Updated on: 11/14/2019
Crash Test Dummies are getting supersized just in time for a Halloween candy binge.
The average American is bigger than ever before. Sure, we’re taller (we have an inch of height over our 1960s counterparts), but we’re also fatter. A typical thirty-something male’s body-mass index is 29, which is just one point away from obese. The tools we use to compensate for this increase of size have to adjust as well.
That means that the crash test dummies (you know, these guys) have to gain some weight.
This is overdue. The overweight and the obese are involved in more car crashes. This is a natural result of America’s increasing weight and suburbanization. But current crash test dummies weigh 168 pounds, while the average American male weighs 27 pounds more than that.

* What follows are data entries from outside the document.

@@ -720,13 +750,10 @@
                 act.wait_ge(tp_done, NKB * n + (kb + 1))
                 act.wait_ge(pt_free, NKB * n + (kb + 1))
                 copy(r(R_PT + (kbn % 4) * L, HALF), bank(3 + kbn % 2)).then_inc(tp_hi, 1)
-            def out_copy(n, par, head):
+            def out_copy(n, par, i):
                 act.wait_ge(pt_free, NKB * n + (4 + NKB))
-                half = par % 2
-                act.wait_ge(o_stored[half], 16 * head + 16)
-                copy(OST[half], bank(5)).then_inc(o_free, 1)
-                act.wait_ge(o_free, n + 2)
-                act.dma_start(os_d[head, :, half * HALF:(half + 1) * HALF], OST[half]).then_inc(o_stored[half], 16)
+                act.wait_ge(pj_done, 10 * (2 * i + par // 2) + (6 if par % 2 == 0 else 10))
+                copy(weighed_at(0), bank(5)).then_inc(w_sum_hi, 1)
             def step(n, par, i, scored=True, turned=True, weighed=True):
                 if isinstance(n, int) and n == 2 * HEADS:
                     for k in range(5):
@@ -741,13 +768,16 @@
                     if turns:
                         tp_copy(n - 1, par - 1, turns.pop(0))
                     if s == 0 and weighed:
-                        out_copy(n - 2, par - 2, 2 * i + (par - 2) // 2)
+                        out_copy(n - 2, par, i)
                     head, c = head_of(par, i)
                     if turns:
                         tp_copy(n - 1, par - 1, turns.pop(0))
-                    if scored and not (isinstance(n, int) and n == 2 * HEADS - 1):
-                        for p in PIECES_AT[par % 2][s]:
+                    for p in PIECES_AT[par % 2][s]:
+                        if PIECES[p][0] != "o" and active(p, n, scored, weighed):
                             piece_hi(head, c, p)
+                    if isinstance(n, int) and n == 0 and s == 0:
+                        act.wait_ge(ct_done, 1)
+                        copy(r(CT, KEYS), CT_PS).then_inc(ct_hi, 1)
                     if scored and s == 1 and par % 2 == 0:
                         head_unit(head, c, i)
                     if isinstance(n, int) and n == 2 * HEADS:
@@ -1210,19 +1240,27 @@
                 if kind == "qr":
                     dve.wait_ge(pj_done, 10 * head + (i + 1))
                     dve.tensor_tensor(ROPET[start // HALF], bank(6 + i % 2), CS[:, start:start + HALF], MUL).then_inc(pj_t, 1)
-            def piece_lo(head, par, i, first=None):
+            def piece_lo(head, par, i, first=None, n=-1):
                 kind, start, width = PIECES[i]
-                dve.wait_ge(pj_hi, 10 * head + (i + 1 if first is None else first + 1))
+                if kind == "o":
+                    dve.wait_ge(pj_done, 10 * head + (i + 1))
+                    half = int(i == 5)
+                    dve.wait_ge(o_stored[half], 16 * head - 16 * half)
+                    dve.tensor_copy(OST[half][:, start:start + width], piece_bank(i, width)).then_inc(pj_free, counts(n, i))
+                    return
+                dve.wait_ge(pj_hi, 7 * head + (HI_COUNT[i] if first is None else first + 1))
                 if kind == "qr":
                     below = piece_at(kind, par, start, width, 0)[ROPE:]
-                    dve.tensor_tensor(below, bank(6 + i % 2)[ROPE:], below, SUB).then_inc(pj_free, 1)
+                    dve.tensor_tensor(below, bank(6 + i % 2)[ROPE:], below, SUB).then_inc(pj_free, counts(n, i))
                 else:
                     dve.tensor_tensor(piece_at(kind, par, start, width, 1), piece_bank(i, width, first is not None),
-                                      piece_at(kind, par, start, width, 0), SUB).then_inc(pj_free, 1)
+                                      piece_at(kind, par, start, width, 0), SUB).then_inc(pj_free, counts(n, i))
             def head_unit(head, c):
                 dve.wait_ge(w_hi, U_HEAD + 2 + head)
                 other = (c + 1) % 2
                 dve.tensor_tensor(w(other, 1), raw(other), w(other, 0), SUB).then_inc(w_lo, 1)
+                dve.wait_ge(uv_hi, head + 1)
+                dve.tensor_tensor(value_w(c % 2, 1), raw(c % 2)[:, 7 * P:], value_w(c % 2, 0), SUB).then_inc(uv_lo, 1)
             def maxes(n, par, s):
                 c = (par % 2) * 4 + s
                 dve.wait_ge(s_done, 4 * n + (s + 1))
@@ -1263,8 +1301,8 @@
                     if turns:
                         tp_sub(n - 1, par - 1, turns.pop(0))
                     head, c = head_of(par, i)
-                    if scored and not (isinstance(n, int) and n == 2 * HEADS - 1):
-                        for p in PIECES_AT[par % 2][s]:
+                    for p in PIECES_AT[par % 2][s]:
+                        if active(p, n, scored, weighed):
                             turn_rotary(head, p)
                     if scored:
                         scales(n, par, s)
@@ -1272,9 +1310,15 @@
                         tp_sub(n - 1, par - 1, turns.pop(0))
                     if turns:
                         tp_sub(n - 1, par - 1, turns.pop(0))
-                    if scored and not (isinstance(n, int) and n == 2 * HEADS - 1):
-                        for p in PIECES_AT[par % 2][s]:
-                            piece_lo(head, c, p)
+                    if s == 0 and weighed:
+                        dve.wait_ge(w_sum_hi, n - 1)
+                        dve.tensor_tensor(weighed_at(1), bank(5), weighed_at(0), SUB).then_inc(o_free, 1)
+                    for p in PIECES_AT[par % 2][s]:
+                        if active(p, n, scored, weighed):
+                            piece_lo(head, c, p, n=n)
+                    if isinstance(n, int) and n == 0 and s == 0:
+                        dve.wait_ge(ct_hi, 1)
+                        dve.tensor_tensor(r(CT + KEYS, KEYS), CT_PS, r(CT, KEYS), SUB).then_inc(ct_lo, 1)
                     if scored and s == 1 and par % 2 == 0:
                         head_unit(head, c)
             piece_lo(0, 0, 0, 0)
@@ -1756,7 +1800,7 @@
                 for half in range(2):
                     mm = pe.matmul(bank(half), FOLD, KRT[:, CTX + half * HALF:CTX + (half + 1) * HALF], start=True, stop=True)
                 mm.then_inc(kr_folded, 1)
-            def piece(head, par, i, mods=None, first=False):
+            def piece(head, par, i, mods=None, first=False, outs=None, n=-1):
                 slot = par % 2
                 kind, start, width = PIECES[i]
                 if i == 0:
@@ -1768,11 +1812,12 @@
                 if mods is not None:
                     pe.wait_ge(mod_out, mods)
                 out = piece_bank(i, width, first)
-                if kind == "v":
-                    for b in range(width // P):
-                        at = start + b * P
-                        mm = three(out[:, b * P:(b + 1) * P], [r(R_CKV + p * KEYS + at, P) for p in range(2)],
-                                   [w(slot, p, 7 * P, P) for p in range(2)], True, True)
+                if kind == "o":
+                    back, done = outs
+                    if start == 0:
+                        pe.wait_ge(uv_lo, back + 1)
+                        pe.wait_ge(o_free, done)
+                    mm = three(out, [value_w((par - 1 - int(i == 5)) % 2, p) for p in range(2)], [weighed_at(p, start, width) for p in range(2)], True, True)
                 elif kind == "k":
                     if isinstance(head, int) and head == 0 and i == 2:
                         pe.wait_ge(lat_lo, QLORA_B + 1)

This biggest concern is that safety harnesses are built for thinner people. The harnesses that protect a thin person might injure overweight and obese travelers. A bigger person sits in a car differently than a slim traveler. Their additional flesh positions their body so that impacts affect various body parts more than a person who can comfortably fit into a car’s seats. Overweight women, for instance, have a higher chance of suffering internal damage from a car crash with current safety harnesses.
Has anyone tried making the opposite argument that a little added padding could cushion drivers and passengers?
Allegedly, a 2013 study by the Michigan Transportation Institute researchers Spivak and Rupp found that fat men fair better in car accidents, but there is no evidence of this article (the argument was that additional adipose tissue—or fat—absorbs the energy from a crash more efficiently). And, even if it does is exist, there are a few more articles that indicate when overweight and obese people get in car accidents their injuries are more severe.